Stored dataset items
*** Block opens ***

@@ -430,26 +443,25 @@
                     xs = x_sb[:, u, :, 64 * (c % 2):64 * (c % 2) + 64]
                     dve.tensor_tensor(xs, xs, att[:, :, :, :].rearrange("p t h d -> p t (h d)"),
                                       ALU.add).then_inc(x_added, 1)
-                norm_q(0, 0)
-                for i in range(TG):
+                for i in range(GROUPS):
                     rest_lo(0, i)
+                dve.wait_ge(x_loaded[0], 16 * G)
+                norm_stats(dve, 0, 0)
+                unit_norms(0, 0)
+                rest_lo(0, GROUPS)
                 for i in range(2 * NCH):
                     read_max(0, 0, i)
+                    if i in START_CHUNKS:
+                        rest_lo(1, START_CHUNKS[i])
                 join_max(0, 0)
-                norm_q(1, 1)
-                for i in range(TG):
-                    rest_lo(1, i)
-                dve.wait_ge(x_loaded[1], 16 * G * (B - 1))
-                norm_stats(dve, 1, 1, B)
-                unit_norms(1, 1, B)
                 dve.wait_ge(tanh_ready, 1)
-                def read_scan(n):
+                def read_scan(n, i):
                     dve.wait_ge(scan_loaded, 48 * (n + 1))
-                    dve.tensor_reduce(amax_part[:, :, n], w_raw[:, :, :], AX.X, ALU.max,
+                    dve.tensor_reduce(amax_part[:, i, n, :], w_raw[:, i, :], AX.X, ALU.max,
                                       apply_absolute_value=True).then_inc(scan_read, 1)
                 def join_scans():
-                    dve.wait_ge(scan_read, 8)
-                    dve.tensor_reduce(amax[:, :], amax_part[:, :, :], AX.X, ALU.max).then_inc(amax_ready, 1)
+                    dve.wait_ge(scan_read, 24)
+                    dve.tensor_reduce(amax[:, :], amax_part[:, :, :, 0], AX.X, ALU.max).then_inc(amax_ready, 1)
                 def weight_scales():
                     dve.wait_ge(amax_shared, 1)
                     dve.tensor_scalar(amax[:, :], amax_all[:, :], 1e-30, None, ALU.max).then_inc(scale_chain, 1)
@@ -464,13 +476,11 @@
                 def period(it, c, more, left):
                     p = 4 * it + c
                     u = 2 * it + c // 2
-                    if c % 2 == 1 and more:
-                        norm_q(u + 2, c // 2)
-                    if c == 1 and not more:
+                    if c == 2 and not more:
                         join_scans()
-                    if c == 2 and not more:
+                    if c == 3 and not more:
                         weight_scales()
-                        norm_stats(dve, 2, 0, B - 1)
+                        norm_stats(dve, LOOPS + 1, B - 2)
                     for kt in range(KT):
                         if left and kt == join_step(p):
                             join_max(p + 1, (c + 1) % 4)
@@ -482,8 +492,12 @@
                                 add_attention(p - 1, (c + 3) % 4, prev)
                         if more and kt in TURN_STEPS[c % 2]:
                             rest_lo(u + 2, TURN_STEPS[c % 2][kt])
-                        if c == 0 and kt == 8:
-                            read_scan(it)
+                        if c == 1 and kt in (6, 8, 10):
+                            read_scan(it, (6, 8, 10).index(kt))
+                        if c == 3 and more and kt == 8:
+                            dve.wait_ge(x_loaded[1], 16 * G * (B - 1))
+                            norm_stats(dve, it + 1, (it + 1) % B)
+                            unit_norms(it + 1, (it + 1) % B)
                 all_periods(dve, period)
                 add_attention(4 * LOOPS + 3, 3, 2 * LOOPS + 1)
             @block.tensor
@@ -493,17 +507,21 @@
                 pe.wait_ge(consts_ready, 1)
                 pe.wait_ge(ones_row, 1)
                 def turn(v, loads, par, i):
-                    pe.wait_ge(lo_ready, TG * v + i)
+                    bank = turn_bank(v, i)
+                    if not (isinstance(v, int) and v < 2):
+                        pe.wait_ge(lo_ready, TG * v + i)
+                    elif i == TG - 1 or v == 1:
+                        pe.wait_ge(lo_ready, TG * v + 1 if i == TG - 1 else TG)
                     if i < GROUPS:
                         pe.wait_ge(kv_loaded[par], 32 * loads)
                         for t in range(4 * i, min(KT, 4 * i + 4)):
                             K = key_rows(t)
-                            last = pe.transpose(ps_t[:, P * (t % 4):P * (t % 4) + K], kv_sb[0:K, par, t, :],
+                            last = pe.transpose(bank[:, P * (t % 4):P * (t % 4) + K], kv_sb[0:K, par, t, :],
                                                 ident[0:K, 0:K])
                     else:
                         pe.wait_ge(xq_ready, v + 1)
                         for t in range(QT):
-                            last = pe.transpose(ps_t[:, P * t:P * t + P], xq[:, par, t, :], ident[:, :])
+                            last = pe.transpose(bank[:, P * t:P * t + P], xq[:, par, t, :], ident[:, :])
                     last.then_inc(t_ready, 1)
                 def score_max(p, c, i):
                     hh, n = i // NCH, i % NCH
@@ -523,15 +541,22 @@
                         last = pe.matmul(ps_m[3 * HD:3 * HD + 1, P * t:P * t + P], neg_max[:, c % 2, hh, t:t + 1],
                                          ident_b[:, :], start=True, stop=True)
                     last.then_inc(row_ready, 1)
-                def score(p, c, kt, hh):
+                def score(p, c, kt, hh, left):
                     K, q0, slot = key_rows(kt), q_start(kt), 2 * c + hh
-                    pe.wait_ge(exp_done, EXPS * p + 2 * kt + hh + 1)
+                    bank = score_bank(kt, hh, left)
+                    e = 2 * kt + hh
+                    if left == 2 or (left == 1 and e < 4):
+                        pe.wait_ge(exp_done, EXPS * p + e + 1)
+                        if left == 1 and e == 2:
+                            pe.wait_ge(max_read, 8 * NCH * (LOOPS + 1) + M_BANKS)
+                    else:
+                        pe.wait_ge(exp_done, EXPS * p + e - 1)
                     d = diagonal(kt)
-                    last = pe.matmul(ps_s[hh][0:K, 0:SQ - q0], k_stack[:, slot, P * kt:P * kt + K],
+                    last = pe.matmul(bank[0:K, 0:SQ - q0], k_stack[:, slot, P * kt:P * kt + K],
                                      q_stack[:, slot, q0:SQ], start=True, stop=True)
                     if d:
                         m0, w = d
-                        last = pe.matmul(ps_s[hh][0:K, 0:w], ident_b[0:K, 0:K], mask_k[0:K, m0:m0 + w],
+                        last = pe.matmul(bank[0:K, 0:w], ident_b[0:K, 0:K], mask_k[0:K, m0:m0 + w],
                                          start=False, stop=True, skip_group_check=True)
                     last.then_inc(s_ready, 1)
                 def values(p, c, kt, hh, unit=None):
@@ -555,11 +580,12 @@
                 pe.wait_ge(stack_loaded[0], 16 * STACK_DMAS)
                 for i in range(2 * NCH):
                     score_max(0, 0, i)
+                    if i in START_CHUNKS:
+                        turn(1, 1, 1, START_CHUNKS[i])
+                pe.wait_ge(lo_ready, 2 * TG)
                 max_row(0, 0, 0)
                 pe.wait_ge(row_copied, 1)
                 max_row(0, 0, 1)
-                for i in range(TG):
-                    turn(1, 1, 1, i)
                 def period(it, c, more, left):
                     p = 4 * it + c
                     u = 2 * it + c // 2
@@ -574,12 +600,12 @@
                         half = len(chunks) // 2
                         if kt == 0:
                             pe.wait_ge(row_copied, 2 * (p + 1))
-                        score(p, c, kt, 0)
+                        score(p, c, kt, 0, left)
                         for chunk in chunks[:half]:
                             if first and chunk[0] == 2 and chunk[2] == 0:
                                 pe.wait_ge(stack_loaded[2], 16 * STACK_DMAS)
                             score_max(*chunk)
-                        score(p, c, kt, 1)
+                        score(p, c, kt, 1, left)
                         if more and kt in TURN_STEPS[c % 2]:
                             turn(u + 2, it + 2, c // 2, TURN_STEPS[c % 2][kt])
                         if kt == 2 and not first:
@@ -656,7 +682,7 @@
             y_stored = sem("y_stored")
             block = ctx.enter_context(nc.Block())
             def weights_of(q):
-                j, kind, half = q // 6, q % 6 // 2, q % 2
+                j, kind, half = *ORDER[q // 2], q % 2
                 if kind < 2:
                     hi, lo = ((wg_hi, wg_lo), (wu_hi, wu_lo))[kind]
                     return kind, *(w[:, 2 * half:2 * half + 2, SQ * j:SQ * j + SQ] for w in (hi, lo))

*** Block closes ***

(TASK TO COMPLETE): Filter the records above, keeping each line that contains the word "LOOPS".

(WRITTEN ANSWER):
+                        norm_stats(dve, LOOPS + 1, B - 2)
                 add_attention(4 * LOOPS + 3, 3, 2 * LOOPS + 1)
+                            pe.wait_ge(max_read, 8 * NCH * (LOOPS + 1) + M_BANKS)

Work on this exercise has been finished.